Global temperature and climate are largely determined by the balance of incoming energy from the sun, minus outgoing radiation. Incoming light radiation from the sun has short-wavelengths and can readily pass through the atmosphere, but after being absorbed and re-radiated from Earth’s surfaces the out-going infra-red radiation has longer wave-lengths and is less able to pass through the atmosphere. The so-called “greenhouse gases” absorb and re-radiate a portion of the outgoing long-wave radiation back toward earth, acting like a heat-trapping blanket. Even slight changes in the ratio of incoming and outgoing solar energy have significant influence on our global climate system. Even though greenhouse gasses make up less than 1% of Earth’s atmosphere, our global climate is quite sensitive to changes in their concentration. 

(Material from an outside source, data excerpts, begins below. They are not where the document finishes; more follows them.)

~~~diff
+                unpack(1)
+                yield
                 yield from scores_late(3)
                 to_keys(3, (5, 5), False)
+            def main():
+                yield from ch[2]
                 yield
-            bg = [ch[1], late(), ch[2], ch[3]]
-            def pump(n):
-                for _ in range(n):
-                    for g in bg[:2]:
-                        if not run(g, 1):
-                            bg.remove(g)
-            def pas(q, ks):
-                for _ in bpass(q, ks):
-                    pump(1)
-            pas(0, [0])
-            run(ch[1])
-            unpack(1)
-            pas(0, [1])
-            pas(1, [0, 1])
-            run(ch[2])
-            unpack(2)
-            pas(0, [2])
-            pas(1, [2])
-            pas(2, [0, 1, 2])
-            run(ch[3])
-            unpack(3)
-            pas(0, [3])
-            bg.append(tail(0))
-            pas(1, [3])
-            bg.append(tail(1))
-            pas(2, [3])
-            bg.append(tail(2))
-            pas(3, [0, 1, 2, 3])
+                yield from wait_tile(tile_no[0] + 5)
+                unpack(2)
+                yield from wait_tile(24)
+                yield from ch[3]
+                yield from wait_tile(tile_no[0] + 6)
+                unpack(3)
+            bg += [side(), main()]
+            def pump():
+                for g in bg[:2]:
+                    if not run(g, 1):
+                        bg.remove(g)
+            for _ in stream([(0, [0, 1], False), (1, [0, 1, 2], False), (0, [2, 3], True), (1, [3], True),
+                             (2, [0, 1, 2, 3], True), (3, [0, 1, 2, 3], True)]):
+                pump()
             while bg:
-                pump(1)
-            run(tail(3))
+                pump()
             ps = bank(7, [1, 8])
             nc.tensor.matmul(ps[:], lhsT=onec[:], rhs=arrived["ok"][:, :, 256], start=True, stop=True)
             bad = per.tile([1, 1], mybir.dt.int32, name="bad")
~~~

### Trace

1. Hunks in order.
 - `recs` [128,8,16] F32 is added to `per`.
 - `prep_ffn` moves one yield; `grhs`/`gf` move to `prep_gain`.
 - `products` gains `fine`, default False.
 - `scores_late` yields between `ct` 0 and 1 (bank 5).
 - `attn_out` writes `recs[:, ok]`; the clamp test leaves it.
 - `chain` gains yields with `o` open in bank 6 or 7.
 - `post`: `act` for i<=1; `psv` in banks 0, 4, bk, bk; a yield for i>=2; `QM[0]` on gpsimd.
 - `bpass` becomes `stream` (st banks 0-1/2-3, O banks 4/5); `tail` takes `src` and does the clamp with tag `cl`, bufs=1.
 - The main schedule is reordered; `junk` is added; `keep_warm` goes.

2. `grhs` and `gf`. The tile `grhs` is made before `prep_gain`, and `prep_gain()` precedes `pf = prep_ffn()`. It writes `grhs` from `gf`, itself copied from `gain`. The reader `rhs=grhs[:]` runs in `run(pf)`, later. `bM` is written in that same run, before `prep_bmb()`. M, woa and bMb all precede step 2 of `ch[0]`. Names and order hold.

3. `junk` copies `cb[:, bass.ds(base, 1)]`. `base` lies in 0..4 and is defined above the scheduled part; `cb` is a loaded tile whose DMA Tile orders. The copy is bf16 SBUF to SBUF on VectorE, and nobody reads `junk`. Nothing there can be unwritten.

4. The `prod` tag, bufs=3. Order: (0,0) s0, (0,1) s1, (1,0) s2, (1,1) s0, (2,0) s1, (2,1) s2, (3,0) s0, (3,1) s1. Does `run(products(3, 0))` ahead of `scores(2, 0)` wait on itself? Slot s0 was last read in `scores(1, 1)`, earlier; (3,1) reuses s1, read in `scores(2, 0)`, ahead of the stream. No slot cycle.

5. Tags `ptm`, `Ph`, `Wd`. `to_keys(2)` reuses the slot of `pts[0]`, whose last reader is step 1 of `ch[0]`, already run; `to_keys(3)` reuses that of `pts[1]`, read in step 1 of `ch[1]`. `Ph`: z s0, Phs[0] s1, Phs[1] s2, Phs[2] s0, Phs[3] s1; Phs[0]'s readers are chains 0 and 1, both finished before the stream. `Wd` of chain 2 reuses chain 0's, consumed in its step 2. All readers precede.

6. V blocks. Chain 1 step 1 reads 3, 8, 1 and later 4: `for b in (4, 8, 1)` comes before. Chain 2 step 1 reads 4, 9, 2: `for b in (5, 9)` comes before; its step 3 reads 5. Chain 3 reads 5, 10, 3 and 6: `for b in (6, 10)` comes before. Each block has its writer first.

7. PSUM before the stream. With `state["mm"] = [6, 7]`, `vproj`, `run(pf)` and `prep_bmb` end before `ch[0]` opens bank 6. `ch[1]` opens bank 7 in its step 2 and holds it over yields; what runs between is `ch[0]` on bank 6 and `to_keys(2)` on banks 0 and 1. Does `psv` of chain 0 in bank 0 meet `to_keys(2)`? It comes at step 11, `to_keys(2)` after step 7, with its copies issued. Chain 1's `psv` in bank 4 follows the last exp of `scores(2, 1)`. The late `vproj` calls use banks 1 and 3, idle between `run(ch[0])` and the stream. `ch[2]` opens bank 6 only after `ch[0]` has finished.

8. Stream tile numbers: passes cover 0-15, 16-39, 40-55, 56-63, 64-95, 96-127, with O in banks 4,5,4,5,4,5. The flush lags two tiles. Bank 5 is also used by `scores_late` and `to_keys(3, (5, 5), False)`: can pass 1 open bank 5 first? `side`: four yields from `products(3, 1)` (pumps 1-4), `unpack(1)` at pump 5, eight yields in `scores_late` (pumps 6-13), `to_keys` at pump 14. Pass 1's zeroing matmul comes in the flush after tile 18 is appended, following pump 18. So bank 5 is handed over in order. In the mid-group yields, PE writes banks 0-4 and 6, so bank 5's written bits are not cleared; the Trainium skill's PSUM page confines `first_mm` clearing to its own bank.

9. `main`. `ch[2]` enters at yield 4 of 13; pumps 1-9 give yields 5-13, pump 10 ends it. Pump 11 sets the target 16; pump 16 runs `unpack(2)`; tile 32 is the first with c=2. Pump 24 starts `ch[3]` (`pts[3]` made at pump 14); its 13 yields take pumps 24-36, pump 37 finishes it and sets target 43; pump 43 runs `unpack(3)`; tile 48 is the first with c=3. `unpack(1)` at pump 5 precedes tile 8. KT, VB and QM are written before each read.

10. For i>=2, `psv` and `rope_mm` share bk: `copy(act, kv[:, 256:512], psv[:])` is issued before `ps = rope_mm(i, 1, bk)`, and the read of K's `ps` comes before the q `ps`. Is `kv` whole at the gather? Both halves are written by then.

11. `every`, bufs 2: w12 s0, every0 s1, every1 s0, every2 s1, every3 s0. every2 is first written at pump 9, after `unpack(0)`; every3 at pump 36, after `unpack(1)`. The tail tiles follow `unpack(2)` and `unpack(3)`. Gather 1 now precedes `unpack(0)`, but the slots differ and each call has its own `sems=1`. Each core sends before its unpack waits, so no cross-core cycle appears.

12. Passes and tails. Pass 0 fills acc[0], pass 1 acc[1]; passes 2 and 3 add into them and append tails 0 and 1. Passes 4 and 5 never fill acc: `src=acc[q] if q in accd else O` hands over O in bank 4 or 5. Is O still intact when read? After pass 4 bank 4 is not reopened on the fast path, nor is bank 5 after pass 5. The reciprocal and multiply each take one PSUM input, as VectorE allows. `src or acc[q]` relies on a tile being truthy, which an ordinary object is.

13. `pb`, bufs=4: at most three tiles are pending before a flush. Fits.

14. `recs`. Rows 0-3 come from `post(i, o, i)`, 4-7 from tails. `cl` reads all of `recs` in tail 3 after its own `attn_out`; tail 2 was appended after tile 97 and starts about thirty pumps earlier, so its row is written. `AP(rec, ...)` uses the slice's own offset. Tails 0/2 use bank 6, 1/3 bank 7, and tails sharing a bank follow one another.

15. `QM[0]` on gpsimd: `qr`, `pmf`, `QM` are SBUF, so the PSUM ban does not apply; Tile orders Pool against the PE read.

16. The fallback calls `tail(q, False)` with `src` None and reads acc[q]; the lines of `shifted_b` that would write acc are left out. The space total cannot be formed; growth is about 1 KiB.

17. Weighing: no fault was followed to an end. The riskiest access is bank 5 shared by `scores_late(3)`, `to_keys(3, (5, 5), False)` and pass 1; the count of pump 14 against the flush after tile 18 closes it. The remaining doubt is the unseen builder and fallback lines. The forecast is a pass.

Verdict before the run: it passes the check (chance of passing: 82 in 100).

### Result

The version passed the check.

Ice-core data from Greenland and Antarctica tells us that atmospheric levels of carbon dioxide (CO₂₎ vary somewhat predictably with cycles of ice ages and warm inter-glacial periods. The ice cores also show that atmospheric CO₂ is increasing almost 100 times faster today than during past climate cycles, and that current concentrations of  CO₂ are higher than at any time in at least the last 800,000 years. Given the difficulty of rapidly changing our resource-intensive lifestyles, we’ll be lucky if global atmospheric CO₂ concentration merely doubles. More likely it will go much higher before we control our appetite for fossil fuels and land exploitation. 

While CO₂ is of primary concern among greenhouse gasses, there are others such as methane (CH₄) that contribute to global warming¹.  CO₂ is unique in that is has a very long, approximately 100 year, “residence time” in the atmosphere².  Concentrations of CO₂ in the atmosphere will likely remain far above “normal” for centuries, because the millions of tons of CO₂ released to the atmosphere during the agricultural revolution, the industrial revolution, and the automobile revolution will not reach a new equilibrium until biological and geophysical processes (in the oceans and on land) have a chance to capture and store most of the “extra” carbon. 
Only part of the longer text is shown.